Vittorio tapped his baton. The violinists looked up. “May we go from here again please?” he said, flipping the huge pages of the score back to the opening measures.
“Alba, let’s keep the resonance of the first time you played it.”
He turned back to the orchestra before he registered her expression. He’d never given her a correction like that, especially not in front of all the others. The orchestra were also recent graduates from the academy in Paris. The fact that he and Alba were a couple was not lost on them, especially the first violinist who took it upon himself to comment on the first whiff of the lovers’ tiffs at any chance he could.

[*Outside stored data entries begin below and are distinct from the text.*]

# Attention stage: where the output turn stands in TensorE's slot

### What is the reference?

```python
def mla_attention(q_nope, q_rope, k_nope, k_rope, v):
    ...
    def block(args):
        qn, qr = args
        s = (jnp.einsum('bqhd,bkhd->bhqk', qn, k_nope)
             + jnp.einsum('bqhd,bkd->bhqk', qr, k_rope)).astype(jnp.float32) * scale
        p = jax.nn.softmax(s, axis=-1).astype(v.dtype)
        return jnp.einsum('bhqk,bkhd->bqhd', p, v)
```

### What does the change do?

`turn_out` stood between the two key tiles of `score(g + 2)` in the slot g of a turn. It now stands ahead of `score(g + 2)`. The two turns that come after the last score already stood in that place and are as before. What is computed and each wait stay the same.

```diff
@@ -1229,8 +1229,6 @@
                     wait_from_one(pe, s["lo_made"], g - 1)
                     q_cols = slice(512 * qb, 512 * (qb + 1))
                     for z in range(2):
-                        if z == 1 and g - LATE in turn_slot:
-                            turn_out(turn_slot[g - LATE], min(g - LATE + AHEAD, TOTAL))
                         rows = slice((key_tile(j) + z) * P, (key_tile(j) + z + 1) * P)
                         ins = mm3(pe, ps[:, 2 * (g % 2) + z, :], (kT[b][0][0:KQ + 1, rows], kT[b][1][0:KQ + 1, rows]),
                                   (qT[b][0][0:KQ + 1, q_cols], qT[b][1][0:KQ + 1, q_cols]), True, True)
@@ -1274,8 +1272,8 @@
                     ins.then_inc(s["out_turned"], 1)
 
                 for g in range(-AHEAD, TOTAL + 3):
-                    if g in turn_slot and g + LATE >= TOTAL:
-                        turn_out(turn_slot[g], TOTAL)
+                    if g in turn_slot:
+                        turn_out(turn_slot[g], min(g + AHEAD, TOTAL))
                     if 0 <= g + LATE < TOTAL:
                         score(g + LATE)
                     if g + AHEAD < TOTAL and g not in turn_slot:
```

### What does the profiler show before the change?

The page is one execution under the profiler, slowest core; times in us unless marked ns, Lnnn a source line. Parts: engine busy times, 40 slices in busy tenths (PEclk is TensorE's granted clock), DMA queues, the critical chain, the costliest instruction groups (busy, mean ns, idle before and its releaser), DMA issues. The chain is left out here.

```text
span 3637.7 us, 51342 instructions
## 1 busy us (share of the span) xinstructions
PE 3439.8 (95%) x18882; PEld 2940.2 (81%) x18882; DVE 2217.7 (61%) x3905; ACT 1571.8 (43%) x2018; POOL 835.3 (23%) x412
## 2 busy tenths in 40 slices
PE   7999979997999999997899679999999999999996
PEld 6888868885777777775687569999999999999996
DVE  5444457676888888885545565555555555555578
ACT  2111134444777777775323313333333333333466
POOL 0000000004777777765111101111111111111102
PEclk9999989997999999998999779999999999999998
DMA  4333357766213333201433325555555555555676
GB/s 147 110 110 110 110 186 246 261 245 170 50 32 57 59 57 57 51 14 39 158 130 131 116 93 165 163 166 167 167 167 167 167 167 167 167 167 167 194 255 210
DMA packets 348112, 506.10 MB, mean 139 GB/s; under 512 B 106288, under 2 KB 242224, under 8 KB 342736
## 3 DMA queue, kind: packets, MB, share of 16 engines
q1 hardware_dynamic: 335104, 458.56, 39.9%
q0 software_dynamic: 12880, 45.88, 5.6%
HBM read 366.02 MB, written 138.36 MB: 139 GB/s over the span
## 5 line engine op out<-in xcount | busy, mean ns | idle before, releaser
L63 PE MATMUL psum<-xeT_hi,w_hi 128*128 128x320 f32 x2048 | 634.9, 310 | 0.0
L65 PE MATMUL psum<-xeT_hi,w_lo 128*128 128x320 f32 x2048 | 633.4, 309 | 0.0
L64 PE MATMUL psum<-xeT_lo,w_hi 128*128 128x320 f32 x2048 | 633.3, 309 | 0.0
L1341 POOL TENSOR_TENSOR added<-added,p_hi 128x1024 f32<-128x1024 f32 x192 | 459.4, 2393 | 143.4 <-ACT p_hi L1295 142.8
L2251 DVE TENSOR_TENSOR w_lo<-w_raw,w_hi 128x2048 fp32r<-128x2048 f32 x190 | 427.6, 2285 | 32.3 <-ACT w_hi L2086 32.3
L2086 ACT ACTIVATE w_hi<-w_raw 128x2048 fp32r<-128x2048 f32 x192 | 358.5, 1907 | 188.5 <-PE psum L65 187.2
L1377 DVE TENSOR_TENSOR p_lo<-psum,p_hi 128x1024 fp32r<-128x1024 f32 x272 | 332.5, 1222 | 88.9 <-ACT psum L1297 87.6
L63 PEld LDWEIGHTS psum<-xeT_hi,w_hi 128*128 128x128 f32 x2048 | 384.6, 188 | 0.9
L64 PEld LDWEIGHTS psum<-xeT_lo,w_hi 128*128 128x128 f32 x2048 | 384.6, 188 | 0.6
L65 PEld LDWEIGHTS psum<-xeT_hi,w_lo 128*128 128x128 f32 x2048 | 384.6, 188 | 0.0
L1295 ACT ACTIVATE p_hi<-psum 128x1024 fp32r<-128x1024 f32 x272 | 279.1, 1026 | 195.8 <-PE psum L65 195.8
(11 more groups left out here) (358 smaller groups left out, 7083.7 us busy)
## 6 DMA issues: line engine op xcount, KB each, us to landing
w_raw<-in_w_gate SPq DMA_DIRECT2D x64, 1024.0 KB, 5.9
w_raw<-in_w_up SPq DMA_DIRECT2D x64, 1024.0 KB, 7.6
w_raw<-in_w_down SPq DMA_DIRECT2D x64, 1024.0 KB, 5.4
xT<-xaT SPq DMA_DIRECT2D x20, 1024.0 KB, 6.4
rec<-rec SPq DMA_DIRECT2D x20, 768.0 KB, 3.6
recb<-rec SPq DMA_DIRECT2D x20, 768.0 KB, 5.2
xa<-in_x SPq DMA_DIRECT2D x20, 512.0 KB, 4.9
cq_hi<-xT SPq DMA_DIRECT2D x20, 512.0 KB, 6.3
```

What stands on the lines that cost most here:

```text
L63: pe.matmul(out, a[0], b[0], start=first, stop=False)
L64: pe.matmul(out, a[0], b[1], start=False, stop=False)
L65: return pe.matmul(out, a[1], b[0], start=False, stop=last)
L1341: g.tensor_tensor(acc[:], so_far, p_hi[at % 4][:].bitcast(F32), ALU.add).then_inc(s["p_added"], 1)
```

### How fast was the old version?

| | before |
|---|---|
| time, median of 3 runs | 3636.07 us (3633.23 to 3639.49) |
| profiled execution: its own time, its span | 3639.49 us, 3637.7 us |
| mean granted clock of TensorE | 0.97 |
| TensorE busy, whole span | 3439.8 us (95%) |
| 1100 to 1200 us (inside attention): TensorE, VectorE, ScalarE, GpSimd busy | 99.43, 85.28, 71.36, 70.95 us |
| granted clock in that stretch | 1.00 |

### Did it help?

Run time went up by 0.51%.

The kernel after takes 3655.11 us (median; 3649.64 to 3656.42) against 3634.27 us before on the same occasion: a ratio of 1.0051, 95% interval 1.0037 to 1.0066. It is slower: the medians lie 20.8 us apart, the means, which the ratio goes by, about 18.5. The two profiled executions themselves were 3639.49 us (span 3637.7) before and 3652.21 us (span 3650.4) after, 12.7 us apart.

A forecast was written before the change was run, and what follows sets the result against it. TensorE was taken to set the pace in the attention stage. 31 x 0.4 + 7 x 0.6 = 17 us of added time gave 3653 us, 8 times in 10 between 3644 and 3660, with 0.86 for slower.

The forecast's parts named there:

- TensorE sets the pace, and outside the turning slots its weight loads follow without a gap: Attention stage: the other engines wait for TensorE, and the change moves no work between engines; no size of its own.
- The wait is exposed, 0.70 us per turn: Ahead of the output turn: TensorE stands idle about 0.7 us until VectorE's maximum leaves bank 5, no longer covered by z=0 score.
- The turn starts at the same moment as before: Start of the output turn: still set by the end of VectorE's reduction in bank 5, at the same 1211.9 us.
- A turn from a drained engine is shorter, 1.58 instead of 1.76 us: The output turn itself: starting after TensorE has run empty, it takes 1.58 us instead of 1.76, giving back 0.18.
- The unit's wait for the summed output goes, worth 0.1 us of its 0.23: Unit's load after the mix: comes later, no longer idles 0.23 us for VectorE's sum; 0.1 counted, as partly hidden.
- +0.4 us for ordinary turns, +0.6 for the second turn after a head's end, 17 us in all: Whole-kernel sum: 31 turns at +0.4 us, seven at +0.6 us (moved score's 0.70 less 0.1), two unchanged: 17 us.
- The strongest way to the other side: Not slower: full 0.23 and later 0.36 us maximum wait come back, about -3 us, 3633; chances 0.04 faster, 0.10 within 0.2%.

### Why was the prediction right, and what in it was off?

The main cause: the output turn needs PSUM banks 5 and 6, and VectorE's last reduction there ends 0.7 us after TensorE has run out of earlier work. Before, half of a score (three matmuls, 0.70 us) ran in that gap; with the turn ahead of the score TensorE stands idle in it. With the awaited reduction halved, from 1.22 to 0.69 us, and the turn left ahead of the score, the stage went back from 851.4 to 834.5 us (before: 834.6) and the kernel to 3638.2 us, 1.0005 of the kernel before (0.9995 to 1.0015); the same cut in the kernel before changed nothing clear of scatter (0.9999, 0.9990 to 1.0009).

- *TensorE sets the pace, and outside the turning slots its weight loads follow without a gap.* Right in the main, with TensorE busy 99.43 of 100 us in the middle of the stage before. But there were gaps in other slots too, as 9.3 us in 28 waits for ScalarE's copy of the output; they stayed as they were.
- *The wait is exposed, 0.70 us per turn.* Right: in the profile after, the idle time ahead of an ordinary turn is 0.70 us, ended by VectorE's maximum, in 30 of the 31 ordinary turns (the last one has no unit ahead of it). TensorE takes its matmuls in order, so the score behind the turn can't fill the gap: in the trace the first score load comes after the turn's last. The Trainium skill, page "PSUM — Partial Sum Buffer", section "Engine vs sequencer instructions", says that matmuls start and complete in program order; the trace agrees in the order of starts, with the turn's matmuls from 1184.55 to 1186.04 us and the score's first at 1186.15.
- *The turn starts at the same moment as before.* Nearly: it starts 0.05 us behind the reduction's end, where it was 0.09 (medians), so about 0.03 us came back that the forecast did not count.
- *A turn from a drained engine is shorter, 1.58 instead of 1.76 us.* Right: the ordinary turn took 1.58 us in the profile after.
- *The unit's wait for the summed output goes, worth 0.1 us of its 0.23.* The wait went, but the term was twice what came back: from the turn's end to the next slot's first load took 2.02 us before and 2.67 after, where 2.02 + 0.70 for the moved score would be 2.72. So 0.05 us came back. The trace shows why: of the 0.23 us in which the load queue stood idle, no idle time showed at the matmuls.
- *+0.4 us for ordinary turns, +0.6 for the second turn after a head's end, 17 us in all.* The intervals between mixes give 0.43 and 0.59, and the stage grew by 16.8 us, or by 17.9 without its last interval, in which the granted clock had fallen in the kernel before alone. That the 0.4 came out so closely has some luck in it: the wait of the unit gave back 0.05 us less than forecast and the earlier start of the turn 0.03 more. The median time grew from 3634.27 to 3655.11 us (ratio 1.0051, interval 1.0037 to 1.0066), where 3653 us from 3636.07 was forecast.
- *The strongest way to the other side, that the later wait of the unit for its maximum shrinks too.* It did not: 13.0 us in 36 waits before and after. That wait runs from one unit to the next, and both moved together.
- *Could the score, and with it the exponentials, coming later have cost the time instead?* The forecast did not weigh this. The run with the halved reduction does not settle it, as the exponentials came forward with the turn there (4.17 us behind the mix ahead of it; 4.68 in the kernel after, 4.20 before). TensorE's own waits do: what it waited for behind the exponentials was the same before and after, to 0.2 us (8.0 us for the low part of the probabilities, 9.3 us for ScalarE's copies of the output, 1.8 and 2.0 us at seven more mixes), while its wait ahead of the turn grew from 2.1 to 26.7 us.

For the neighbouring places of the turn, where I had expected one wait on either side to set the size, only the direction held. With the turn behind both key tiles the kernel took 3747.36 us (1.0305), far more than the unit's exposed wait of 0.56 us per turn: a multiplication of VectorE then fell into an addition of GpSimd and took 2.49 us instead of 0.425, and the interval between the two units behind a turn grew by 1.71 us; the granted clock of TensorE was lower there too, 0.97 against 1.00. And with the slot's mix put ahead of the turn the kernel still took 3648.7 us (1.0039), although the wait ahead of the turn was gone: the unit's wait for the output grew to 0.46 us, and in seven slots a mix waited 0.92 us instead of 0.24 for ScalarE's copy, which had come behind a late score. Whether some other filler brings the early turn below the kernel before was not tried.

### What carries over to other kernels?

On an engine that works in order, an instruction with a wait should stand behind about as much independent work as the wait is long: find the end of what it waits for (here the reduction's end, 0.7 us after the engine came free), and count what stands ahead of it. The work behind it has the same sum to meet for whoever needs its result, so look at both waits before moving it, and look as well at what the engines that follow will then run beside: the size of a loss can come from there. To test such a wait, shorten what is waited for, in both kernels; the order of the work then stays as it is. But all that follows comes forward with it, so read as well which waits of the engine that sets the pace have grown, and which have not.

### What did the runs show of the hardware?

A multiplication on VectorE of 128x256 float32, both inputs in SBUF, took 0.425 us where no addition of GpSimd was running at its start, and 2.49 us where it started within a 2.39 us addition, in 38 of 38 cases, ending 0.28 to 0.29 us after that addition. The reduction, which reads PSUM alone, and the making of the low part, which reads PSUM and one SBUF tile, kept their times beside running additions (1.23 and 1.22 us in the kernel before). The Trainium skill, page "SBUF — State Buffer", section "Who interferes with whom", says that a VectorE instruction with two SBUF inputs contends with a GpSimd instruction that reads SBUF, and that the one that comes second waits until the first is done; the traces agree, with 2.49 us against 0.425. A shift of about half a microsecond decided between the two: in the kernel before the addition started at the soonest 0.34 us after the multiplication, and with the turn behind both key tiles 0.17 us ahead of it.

Vittorio lifted his baton, as he swung down the orchestra’s brass burst with the opening melody of Tchaikovsky’s Piano Concerto no. 1. The strings replied. Vittorio’s arms swung in large circular motions. Then a silence. Alba watched his upbeat and then her piano percussed the opening chords, sweeping up the keyboard, as the orchestra and piano swelled together.
Vittorio threw his hands down. The musicians fell silent.
“We can’t go over this again, Alba, there’s no time!”
She took her hands off the keys.
“Back in twenty minutes everyone—is that okay, Pierre?” Vittorio called out to the stage manager seated in the wings.